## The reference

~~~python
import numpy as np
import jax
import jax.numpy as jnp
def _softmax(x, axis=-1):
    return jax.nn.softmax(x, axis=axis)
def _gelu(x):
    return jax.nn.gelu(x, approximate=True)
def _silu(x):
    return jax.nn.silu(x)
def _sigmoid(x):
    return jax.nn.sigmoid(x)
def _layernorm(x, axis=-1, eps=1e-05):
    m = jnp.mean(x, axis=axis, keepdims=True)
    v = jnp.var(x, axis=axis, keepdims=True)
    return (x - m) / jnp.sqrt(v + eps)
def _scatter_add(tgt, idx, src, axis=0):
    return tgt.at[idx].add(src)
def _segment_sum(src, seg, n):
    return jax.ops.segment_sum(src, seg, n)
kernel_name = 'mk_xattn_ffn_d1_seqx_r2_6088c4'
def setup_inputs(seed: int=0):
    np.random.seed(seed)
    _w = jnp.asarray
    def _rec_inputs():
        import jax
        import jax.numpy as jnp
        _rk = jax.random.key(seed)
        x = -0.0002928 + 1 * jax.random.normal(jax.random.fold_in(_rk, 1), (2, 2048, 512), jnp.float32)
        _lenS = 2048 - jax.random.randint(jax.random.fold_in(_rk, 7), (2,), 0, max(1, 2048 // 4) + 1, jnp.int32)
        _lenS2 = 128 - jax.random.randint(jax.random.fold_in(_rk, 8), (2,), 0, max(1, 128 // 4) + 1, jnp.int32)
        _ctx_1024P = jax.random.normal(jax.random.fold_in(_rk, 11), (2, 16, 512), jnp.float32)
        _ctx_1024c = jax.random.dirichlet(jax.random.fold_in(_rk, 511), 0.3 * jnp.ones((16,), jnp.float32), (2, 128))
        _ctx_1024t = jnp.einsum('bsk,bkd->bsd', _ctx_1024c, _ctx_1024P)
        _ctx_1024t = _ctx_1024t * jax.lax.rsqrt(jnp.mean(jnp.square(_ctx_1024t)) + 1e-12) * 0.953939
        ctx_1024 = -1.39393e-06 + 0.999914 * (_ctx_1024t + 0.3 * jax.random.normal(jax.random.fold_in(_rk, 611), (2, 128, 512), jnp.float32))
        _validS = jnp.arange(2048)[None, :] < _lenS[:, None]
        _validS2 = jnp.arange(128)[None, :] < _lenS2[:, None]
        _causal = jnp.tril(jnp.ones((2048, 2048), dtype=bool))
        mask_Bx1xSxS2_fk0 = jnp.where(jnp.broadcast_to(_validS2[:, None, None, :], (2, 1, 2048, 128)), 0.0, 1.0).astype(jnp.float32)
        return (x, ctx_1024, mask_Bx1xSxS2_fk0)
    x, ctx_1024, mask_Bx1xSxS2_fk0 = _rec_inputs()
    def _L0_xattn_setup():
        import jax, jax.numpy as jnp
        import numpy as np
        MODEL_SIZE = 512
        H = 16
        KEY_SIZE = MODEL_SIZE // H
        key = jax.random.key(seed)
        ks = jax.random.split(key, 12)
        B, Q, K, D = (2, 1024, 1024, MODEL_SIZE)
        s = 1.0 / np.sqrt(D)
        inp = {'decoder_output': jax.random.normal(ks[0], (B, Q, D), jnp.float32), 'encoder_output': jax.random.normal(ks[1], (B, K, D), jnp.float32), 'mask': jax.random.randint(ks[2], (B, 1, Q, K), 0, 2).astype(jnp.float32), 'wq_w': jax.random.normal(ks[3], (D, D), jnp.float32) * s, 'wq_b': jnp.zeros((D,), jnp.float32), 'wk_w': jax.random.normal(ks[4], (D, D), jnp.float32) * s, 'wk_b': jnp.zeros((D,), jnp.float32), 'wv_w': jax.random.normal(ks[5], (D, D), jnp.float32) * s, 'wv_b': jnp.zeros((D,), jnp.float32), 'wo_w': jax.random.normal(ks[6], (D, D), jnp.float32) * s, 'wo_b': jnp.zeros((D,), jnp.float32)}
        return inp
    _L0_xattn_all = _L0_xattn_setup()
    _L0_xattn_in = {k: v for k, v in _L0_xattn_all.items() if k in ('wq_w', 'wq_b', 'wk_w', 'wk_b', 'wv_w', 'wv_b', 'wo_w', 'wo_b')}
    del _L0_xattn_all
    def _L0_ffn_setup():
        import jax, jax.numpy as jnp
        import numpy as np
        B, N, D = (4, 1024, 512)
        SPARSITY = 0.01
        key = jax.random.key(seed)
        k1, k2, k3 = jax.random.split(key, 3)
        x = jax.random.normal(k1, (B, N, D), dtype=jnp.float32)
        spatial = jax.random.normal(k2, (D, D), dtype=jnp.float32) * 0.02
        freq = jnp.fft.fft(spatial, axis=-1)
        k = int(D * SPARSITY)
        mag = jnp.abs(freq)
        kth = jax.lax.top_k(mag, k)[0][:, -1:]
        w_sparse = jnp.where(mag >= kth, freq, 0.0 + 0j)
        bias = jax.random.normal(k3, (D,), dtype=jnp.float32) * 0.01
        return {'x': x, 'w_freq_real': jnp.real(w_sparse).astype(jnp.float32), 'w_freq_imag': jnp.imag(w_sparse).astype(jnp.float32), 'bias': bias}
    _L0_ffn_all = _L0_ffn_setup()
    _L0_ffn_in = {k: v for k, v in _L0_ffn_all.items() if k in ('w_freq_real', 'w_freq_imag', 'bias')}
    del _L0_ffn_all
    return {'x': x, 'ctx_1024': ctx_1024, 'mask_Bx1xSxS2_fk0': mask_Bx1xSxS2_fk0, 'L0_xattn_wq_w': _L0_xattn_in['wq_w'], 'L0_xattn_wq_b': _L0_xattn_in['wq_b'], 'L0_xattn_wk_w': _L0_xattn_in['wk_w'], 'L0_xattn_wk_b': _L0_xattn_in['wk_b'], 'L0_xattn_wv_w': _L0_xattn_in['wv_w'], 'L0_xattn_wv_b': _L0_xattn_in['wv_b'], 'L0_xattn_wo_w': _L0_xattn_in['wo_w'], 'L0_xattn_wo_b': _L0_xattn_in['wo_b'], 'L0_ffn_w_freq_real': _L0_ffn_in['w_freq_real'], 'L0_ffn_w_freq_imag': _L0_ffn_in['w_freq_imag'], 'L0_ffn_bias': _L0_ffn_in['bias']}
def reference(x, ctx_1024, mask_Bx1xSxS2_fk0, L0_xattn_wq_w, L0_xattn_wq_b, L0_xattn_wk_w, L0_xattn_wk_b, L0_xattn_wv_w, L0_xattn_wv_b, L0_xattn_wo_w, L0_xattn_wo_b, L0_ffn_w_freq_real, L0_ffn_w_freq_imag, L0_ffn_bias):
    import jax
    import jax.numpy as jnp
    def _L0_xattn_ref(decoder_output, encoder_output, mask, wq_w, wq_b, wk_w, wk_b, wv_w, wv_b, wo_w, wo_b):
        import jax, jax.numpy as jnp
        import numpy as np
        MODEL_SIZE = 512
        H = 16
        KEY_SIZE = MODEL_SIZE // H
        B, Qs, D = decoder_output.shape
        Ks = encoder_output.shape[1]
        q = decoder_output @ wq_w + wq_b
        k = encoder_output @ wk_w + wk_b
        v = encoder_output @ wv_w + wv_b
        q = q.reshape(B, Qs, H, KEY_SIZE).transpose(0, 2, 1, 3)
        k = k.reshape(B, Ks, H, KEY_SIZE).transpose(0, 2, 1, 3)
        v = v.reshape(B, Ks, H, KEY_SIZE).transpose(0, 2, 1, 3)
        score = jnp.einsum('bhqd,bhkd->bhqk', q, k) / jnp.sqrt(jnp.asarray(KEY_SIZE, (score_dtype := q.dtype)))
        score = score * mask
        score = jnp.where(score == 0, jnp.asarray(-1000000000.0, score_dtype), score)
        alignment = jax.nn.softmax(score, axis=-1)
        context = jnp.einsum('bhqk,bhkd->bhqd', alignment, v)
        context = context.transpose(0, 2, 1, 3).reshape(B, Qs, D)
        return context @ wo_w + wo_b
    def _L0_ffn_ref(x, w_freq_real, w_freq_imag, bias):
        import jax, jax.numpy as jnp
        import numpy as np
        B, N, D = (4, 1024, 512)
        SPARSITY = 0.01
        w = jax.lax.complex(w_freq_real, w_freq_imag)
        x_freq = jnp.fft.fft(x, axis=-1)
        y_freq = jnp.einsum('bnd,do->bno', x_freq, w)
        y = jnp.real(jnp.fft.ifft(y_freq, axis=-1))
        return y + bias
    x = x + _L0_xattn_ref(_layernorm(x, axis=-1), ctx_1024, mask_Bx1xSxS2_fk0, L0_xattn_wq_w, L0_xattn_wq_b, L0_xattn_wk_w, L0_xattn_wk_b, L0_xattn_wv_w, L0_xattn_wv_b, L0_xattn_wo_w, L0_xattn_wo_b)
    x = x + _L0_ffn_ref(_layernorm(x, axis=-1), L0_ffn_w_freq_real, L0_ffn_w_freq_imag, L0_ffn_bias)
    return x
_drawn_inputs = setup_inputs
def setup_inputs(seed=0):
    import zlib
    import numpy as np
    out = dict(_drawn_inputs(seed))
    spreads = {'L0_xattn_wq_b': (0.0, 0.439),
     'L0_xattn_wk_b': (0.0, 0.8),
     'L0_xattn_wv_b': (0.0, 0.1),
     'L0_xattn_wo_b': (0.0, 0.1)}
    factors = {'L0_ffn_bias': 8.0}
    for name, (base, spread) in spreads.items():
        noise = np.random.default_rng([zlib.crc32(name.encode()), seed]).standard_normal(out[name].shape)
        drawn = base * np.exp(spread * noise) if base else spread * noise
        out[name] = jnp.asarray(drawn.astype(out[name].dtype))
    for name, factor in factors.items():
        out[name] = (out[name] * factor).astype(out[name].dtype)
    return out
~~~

§ §

▸ **Exercise requirements**
Using the entries above, give again exactly the lines from the line holding "v = jnp.var(x, axis=axis, keepdims=True)" through the line holding "kernel_name = 'mk_xattn_ffn_d1_seqx_r2_6088c4'". Include both end lines and nothing else.

▸ **Response to this task**
    v = jnp.var(x, axis=axis, keepdims=True)
    return (x - m) / jnp.sqrt(v + eps)
def _scatter_add(tgt, idx, src, axis=0):
    return tgt.at[idx].add(src)
def _segment_sum(src, seg, n):
    return jax.ops.segment_sum(src, seg, n)
kernel_name = 'mk_xattn_ffn_d1_seqx_r2_6088c4'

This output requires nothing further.